In attempt to prevent the pair being torn apart (Aww. Yuck) Peabody invites Penny and her parents over for dinner. Penny and Sherman inevitably refuse to get along. That is until, against Peabody’s wishes, Sherman introduces her to the Way Back (time machine).

The pod looks exactly like the one from Free Birds. This film may not be great but it’s better than that turkey (What?). However, the jokes are few and far between. And the overall story is the same old guff. The time travel sequences end up visiting all the obvious famous figures, Shakespeare (check), Van Gogh (check), Da Vinci (check) – cue a highly predictable gag about the real reason behind Mona Lisa’s smile.

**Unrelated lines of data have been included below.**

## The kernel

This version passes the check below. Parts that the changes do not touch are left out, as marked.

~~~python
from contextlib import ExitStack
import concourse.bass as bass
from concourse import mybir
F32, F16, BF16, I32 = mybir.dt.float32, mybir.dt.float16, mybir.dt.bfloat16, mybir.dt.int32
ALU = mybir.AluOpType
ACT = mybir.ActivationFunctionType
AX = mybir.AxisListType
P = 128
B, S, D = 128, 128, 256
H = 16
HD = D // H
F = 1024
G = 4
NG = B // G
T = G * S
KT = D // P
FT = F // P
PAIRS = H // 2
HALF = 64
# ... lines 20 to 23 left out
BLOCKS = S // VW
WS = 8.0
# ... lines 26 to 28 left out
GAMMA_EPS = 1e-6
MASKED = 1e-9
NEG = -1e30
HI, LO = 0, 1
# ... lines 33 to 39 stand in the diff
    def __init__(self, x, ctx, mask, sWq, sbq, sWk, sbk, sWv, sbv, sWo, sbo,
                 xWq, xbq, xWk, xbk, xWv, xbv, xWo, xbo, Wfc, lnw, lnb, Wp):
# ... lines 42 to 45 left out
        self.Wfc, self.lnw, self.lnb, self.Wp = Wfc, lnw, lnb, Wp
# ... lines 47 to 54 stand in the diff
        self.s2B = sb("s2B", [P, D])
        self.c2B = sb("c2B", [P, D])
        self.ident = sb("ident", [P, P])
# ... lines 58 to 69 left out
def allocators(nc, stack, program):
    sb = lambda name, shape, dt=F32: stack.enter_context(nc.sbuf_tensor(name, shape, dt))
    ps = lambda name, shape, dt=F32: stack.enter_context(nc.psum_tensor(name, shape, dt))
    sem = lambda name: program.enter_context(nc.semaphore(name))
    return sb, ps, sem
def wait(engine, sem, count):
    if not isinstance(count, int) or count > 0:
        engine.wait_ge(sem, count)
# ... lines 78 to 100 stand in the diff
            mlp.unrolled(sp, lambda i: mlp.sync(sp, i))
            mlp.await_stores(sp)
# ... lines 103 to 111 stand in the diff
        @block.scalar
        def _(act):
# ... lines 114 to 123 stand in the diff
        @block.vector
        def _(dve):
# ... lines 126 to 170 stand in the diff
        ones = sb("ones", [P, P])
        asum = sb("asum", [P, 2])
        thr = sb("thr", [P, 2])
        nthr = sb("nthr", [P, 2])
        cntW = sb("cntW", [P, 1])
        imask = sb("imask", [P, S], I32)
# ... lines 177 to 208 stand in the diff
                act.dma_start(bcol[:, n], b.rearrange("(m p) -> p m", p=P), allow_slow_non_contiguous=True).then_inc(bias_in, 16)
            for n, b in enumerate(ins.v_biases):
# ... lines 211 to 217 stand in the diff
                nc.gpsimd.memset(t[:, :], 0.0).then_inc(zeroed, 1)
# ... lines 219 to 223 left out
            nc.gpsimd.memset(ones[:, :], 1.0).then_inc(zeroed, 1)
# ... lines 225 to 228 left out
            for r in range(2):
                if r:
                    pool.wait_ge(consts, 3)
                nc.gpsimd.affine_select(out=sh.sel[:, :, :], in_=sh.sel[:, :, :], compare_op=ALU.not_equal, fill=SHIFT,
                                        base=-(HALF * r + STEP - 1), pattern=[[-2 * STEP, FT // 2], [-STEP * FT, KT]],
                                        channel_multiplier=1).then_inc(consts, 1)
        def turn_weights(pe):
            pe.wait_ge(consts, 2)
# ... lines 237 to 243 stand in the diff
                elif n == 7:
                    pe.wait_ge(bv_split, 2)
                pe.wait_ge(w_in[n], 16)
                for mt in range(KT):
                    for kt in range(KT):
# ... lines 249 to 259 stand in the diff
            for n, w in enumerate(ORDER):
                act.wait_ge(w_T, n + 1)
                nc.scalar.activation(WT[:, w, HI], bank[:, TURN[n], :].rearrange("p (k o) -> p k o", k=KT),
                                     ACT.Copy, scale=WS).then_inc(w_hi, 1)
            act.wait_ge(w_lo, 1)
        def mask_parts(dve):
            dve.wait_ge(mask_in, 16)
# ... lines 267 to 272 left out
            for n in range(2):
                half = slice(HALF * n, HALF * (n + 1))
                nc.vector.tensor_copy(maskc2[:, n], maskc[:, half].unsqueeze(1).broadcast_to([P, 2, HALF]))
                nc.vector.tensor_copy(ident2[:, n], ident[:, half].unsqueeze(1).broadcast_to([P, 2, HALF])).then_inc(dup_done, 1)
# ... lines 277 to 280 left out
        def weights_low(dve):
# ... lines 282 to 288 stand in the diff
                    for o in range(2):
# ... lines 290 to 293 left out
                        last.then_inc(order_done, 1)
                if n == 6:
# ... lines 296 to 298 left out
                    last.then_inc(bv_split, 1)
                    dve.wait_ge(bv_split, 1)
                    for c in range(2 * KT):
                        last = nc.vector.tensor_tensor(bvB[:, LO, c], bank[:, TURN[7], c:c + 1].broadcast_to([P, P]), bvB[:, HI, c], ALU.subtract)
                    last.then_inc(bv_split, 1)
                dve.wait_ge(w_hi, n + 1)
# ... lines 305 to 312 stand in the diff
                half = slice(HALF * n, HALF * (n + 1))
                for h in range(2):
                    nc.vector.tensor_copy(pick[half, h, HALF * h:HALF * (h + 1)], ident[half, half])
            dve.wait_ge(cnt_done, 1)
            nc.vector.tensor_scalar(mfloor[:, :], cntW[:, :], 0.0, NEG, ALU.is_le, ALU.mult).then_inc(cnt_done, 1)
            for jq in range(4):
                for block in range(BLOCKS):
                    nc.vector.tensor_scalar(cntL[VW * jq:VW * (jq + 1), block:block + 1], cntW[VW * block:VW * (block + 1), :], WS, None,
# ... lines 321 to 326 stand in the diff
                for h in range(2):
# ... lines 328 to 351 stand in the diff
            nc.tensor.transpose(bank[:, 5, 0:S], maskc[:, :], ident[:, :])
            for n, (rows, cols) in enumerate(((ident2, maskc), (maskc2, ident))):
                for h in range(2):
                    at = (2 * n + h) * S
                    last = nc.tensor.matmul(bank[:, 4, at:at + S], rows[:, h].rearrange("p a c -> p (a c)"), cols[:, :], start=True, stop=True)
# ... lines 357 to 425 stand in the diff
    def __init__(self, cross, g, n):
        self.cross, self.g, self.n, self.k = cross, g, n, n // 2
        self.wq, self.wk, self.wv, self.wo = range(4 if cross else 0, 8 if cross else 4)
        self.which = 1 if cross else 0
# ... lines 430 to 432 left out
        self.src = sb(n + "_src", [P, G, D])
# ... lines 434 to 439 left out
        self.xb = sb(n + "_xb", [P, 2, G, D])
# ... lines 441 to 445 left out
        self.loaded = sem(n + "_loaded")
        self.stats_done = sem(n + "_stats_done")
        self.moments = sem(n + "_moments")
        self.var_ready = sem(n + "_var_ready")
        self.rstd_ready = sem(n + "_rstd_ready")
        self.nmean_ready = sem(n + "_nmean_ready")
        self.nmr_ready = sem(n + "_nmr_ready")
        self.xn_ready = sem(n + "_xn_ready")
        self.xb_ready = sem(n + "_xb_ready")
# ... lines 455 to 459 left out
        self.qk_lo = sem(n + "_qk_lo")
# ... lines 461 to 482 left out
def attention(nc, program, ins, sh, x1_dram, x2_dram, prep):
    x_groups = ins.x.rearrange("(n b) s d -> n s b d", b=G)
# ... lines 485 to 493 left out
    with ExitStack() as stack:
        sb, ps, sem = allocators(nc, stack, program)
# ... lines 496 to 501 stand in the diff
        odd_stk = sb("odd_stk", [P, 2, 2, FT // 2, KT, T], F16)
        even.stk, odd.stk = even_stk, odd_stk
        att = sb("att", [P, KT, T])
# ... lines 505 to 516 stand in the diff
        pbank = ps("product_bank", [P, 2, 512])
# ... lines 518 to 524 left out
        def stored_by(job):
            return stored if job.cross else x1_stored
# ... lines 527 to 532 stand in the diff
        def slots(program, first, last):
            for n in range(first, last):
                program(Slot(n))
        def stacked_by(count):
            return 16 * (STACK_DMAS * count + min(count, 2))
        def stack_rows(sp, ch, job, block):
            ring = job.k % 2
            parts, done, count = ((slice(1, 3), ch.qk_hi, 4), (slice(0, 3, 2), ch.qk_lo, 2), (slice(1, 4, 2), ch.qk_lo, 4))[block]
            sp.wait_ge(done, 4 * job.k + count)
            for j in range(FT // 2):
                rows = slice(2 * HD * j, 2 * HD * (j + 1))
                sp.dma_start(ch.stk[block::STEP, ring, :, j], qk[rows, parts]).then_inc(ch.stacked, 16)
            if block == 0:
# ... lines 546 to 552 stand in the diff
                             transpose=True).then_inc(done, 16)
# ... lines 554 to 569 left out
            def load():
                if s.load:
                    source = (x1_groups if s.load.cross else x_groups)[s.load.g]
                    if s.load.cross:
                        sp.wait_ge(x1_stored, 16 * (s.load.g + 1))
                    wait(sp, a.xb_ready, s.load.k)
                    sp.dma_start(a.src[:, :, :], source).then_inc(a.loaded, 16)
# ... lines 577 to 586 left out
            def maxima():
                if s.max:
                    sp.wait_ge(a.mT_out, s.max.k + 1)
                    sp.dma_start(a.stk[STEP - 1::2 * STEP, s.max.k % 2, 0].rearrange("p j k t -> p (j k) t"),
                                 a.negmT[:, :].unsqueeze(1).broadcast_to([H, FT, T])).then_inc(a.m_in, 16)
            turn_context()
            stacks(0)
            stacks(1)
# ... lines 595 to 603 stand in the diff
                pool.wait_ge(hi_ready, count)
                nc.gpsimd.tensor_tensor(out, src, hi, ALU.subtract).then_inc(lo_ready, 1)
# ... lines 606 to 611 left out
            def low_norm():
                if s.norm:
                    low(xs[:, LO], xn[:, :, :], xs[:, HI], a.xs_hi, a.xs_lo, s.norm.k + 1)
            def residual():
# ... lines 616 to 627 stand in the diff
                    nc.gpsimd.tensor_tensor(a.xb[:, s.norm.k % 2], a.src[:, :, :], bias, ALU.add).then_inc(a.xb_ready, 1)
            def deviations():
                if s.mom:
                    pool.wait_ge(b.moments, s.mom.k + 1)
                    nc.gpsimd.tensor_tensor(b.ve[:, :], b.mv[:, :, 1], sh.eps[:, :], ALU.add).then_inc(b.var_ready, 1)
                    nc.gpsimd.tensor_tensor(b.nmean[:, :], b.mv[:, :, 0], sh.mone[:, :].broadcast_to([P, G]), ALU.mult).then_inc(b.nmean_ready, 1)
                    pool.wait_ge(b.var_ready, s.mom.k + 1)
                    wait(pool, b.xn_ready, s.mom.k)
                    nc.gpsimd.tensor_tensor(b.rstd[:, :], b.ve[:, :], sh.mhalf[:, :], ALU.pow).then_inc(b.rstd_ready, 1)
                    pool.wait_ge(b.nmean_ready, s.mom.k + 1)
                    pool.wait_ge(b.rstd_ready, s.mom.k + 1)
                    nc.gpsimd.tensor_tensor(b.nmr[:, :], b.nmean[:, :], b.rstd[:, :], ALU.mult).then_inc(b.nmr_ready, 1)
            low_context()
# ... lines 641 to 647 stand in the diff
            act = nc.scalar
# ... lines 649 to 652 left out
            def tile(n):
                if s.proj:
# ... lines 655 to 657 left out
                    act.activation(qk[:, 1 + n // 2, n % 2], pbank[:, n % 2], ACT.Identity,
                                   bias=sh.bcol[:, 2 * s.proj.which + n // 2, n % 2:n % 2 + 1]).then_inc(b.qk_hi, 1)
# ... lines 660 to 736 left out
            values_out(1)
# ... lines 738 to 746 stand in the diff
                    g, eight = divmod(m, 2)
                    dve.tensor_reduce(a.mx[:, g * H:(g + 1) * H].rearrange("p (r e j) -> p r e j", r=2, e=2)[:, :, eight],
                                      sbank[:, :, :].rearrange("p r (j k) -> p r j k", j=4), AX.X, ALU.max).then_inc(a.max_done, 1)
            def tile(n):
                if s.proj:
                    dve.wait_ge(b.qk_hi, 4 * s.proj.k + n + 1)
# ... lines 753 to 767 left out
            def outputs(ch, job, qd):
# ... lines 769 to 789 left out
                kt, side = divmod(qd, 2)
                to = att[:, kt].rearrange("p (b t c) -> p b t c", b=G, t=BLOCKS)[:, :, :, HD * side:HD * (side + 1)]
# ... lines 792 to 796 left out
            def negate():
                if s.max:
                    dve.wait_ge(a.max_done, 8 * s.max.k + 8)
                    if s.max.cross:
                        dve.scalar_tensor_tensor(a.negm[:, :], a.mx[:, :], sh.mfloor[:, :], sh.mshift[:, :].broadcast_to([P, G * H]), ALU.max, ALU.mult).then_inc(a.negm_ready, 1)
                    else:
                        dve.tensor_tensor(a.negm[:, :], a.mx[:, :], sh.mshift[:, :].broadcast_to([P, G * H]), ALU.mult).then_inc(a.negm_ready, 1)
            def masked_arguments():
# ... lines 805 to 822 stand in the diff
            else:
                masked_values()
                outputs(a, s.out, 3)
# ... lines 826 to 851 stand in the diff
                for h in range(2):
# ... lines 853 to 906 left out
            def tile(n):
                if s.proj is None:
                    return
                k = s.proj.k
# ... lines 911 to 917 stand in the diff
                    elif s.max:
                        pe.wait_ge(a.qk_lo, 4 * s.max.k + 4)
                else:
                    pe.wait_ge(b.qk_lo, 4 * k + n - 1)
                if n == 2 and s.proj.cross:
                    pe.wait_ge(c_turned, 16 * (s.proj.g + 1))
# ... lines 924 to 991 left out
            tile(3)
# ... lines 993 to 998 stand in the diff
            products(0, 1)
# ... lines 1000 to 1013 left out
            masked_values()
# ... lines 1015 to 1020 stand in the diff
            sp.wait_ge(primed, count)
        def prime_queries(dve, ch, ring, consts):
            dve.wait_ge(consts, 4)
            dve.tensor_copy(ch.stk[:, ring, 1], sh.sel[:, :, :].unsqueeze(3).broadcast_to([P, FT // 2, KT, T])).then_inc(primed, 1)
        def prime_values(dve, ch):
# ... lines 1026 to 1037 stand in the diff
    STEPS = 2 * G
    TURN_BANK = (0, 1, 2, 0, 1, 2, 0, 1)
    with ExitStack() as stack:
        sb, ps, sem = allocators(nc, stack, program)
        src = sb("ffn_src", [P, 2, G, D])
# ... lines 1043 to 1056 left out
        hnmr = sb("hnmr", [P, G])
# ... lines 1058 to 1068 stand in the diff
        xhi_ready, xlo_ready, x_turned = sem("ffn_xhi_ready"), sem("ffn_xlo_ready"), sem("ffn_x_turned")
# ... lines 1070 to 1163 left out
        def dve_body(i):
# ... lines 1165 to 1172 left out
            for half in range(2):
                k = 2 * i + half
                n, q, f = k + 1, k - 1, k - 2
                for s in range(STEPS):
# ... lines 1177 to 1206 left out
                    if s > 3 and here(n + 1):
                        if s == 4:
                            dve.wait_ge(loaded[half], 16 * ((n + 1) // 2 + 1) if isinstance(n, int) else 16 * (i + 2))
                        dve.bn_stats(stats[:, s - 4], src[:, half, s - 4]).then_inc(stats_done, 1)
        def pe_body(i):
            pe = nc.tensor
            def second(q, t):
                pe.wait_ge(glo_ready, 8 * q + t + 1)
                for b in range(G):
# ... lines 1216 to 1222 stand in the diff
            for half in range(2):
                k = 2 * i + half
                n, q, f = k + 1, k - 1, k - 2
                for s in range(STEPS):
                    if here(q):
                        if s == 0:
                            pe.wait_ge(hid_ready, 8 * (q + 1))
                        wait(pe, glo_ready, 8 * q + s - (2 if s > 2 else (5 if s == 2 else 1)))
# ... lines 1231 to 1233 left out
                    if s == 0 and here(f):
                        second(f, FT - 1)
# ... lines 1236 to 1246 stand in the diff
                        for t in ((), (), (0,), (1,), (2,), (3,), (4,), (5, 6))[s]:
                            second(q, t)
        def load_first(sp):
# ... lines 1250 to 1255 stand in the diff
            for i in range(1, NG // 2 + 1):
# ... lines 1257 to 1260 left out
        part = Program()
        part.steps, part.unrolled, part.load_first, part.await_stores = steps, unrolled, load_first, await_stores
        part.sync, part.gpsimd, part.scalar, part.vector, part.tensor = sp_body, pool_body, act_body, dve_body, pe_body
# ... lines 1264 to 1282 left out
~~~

It seems like the movie ran out of gas by the hour mark and threw the lazy plot device of the time machine’s power being drained so they have to stop at random points of time. In all fairness, the 14th Century Florence skit with Stanley Tucci’s Da Vinci wasn’t too bad and his creepy child machine was very weird but funny. The ruse that Mona Lisa was all for tourist promotion wasn’t bad.

However, there is the usual cheesy father/son/dog/pup spats and brewing, if unnecessary, romance between Penny and Sherman. OTT slapstick and silly gags. However, after the hour, the film does find another gear and revs up to a mad timey wimey finale. The Troy sequence was hilarious with the testerone-pumped dimwits led by Agamemnon, voiced expertly by Patrick Warburton (Joe from Family Guy). The comparisons between their weird family upbringings was a surprise and one for the adults. “Don’t get me started on Oedipus. You do not want to go round there at Thanksgiving”.

The timey wimey stuff made it more interesting once they start breaking up the space time continuum and the past goes back to the present but it all got ridiculous with the inevitable cheesy, corny happy ending. Watchable, brilliant visuals, if predictable guff. Shame considering the talent; I mean come on, Mel Brooks, Dennis Haysbert, Stephen Colbert, Leslie Mann! Enough for the little ones but the bigger kids will be fidgeting . . . towards the exit door.